• [Input]
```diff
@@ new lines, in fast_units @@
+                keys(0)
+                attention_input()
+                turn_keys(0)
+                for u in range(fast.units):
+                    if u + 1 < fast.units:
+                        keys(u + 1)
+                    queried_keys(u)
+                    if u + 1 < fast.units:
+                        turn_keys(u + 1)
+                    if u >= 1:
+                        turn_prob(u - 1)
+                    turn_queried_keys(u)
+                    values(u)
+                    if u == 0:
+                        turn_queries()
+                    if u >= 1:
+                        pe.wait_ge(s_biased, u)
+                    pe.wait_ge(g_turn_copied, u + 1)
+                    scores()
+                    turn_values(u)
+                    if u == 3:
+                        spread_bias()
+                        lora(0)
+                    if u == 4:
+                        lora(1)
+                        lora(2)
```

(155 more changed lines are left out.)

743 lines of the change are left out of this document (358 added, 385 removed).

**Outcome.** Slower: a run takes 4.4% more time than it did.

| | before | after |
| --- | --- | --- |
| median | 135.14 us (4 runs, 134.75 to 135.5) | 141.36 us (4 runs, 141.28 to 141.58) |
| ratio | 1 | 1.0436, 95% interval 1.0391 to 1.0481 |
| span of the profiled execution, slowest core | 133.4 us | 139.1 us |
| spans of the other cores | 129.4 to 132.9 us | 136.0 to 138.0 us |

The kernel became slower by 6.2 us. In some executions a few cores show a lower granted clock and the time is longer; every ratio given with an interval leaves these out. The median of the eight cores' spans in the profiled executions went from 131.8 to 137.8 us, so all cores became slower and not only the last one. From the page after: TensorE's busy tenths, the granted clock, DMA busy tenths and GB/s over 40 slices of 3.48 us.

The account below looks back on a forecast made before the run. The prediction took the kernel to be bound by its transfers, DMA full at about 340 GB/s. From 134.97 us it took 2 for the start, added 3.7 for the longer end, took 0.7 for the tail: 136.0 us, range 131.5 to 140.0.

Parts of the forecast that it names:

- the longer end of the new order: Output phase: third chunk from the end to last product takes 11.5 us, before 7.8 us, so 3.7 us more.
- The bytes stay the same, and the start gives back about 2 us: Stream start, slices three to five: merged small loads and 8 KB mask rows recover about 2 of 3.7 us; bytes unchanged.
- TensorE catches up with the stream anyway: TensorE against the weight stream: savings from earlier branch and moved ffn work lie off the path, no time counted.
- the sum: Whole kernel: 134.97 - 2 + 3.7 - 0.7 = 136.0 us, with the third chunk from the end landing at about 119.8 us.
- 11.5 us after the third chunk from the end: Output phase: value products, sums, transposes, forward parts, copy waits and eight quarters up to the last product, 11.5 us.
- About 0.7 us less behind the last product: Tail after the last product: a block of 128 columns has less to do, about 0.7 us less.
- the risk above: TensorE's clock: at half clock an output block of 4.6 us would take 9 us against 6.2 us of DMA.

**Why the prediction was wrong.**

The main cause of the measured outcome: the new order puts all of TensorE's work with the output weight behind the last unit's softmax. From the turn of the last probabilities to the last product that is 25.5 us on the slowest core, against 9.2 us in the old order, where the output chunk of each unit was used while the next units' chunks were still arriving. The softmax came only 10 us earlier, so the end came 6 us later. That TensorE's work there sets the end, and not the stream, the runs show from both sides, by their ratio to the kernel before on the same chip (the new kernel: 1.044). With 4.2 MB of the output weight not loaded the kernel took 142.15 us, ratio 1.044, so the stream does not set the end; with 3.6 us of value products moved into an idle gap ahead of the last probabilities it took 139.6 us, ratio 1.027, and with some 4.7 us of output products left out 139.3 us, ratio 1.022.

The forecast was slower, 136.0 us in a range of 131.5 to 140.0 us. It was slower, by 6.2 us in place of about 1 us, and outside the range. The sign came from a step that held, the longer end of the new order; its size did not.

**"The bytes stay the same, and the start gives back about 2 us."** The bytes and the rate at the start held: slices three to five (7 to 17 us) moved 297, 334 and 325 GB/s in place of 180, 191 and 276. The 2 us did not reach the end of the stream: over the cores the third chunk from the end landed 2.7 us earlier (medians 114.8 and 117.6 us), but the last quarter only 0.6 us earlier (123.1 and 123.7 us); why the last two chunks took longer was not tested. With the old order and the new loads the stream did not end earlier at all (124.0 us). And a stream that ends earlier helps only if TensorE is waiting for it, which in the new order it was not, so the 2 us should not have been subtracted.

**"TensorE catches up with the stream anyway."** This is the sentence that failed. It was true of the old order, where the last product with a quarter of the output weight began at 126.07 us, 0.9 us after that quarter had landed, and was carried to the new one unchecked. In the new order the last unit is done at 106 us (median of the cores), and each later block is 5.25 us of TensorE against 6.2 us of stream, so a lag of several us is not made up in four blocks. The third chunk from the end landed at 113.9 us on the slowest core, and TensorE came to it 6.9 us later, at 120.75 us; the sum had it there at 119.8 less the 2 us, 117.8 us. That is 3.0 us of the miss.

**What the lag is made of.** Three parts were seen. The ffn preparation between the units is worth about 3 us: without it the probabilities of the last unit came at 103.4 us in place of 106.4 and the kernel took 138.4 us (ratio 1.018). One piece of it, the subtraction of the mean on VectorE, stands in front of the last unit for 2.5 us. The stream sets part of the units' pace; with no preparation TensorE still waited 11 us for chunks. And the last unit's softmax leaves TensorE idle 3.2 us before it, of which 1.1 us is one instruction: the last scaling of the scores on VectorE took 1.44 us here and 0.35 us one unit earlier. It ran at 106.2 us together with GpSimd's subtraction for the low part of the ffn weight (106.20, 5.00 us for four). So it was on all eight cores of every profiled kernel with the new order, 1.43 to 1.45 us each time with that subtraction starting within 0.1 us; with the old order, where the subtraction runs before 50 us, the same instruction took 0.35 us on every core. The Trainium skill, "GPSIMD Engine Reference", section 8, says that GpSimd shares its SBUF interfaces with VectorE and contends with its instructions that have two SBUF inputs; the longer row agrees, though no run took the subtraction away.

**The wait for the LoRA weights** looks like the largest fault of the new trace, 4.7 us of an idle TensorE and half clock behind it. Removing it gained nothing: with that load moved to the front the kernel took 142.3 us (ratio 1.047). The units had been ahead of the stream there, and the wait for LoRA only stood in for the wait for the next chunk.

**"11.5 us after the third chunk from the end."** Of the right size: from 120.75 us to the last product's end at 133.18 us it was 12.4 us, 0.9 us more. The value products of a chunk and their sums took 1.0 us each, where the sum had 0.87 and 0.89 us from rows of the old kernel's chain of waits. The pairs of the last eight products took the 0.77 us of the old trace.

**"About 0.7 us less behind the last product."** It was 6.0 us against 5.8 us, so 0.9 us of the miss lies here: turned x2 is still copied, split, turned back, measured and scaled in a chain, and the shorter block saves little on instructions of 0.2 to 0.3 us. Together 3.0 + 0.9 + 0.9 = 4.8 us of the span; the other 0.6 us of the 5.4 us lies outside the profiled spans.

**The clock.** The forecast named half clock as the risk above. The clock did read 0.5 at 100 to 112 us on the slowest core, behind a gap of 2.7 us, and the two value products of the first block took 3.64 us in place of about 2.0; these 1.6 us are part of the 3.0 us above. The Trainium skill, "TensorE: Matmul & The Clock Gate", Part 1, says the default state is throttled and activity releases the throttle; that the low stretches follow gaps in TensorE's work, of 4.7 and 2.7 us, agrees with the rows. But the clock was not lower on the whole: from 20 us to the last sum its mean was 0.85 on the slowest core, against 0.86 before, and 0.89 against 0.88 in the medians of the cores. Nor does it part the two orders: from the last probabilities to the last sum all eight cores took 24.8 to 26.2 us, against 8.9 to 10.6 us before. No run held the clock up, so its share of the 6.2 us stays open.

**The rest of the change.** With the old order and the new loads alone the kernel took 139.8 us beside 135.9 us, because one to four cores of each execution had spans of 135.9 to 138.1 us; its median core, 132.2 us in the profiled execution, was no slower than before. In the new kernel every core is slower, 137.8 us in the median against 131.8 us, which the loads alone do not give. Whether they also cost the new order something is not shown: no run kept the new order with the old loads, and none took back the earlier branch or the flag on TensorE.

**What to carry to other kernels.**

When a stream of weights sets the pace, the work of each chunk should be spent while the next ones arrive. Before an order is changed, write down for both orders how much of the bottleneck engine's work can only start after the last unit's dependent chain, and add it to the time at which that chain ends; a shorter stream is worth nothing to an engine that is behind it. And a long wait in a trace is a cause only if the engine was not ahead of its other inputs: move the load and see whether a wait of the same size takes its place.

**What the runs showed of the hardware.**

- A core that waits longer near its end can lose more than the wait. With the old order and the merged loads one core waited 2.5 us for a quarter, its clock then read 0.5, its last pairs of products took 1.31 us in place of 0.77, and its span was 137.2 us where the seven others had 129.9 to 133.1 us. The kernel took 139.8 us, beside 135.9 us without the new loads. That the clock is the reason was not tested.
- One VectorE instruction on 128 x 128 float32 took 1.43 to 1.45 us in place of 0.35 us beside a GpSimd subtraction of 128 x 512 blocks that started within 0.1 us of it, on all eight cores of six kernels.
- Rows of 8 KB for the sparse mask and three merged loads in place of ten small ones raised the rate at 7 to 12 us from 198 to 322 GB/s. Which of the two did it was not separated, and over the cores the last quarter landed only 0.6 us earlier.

• [What the exercise asks]
Lines with "bytes": return each one from the data above.

• [Answer box]
- The bytes stay the same, and the start gives back about 2 us: Stream start, slices three to five: merged small loads and 8 KB mask rows recover about 2 of 3.7 us; bytes unchanged.
**"The bytes stay the same, and the start gives back about 2 us."** The bytes and the rate at the start held: slices three to five (7 to 17 us) moved 297, 334 and 325 GB/s in place of 180, 191 and 276. The 2 us did not reach the end of the stream: over the cores the third chunk from the end landed 2.7 us earlier (medians 114.8 and 117.6 us), but the last quarter only 0.6 us earlier (123.1 and 123.7 us); why the last two chunks took longer was not tested. With the old order and the new loads the stream did not end earlier at all (124.0 us). And a stream that ends earlier helps only if TensorE is waiting for it, which in the new order it was not, so the 2 us should not have been subtracted.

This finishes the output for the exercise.